Taller introductorio

Participantes
Rudolf Lutz, Pfr. Niklaus Peter

Reflexión

Orador
Helen Schüngel­ Straumann

Grabación y edición

Fecha de grabación
19.03.2021

Lugar de grabación
St. Gallen (Suiza) // Olma-Halle 2.0

Ingenieros de sonido
Stefan Ritzenthaler

Dirección de grabación
Meinrad Keel

Gestión de producción
Johannes Widmer

Producción
GALLUS MEDIA AG, Suiza

Productora ejecutiva
Fundación J.S. Bach, St. Gallen (Suiza)

Sobre la obra

Libretista

Primera interpretación
16 de junio de 1715, Weimar

Texto
Salomo Franck (movimientos 1–5)
Ludwig Helmbold (movimiento 6)

Texto de la obra y comentarios teológico-musicales

1. Arie — Sopran

O heilges Geist­ und Wasserbad,
das Gottes Reich uns einverleibet
und uns ins Buch des Lebens schreibet! O Flut, die alle Missetat
durch ihre Wunderkraft ertränket
und uns das neue Leben schenket!
O heilges Geist­ und Wasserbad!

2. Rezitativ — Bass

Die sündige Geburt verdammter Adamserben
gebieret Gottes Zorn, den Tod und das Verderben.
Denn was vom Fleisch geboren ist,
ist nichts als Fleisch, von Sünden angestecket,
vergiftet und beflecket.
Wie selig ist ein Christ!
Er wird im Geist- und Wasserbade
ein Kind der Seligkeit und Gnade.
Er ziehet Christum an
und seiner Unschuld weiße Seide,
er wird mit Christi Blut, der Ehren Purpurkleide,
im Taufbad angetan.

3. Arie — Alt

Jesu, der aus großer Liebe
in der Taufe mir verschriebe Leben,
Heil und Seligkeit,
hilf, daß ich mich dessen freue
und den Gnadenbund erneue
in der ganzen Lebenszeit.

4. Rezitativ — Bass

Ich habe ja, mein Seelenbräutigam,
da du mich neu geboren,
dir ewig treu zu sein geschworen,
hochheilges Gotteslamm;
doch hab ich, ach! den Taufbund oft gebrochen
und nicht erfüllt, was ich versprochen,
erbarme, Jesu, dich
aus Gnaden über mich!
Vergib mir die begangne Sünde,
du weißt, mein Gott, wie schmerzlich ich empfinde
der alten Schlangen Stich;
das Sündengift verderbt mir Leib und Seele,
hilf, daß ich gläubig dich erwähle,
blutrotes Schlangenbild,
das an dem Kreuz erhöhet,
das alle Schmerzen stillt
und mich erquickt, wenn alle Kraft vergehet.

5. Arie — Tenor

Jesu, meines Todes Tod,
laß in meinem Leben
und in meiner letzten Not
mir für Augen schweben,
daß du mein Heilschlänglein seist
vor das Gift der Sünde!
Heile, Jesu, Seel und Geist,
daß ich Leben finde!

6. Choral

Sein Wort, sein Tauf, sein Nachtmahl
dient wider allen Unfall,
der heilge Geist im Glauben
lehrt uns darauf vertrauen.

Reflexión

La serpiente del paraíso

Estimados oyentes

En el texto cantado de Bach hay una serpiente que intenta seducir a la gente en el jardín (el paraíso). Por tanto, es un actor negativo en la llamada historia del paraíso; es un animal, pero puede hablar y se le describe como «sabio». Sin embargo, esto se traduciría mejor como «astucia» que «todas las bestias del campo que YHWH-Dios había creado». No se utiliza una expresión positiva como «sabiduría/astucia», por lo que ya se puede adivinar que no está tramando nada bueno.

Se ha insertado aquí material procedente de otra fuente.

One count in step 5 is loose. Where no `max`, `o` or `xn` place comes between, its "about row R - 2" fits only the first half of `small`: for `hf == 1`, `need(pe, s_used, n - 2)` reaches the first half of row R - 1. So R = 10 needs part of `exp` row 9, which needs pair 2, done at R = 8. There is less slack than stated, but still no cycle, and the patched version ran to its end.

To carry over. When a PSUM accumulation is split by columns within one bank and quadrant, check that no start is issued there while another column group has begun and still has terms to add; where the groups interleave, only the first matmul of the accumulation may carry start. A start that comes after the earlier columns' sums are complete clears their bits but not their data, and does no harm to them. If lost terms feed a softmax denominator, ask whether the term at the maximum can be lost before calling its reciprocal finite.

El texto con la conversación entre la serpiente y la mujer es una pieza separada en el Génesis 3 y tiene sus raíces en las tradiciones de Oriente Próximo. Allí, hay numerosos relatos de la creación que giran siempre en torno a la creación de los seres humanos por los dioses hasta su destrucción en un gran diluvio. Numerosos mitos de este tipo son siglos más antiguos que el relato de la Biblia. Todos tienen el mismo arco de tensión desde una buena creación por parte de los dioses y luego, a causa de las transgresiones humanas, a un gran diluvio que vuelve a destruir a todos los humanos excepto a uno que se salva.

En nuestra historia, la mujer es abordada por la serpiente, quiere ser sabia, se promete que del fruto del árbol del conocimiento del bien y del mal.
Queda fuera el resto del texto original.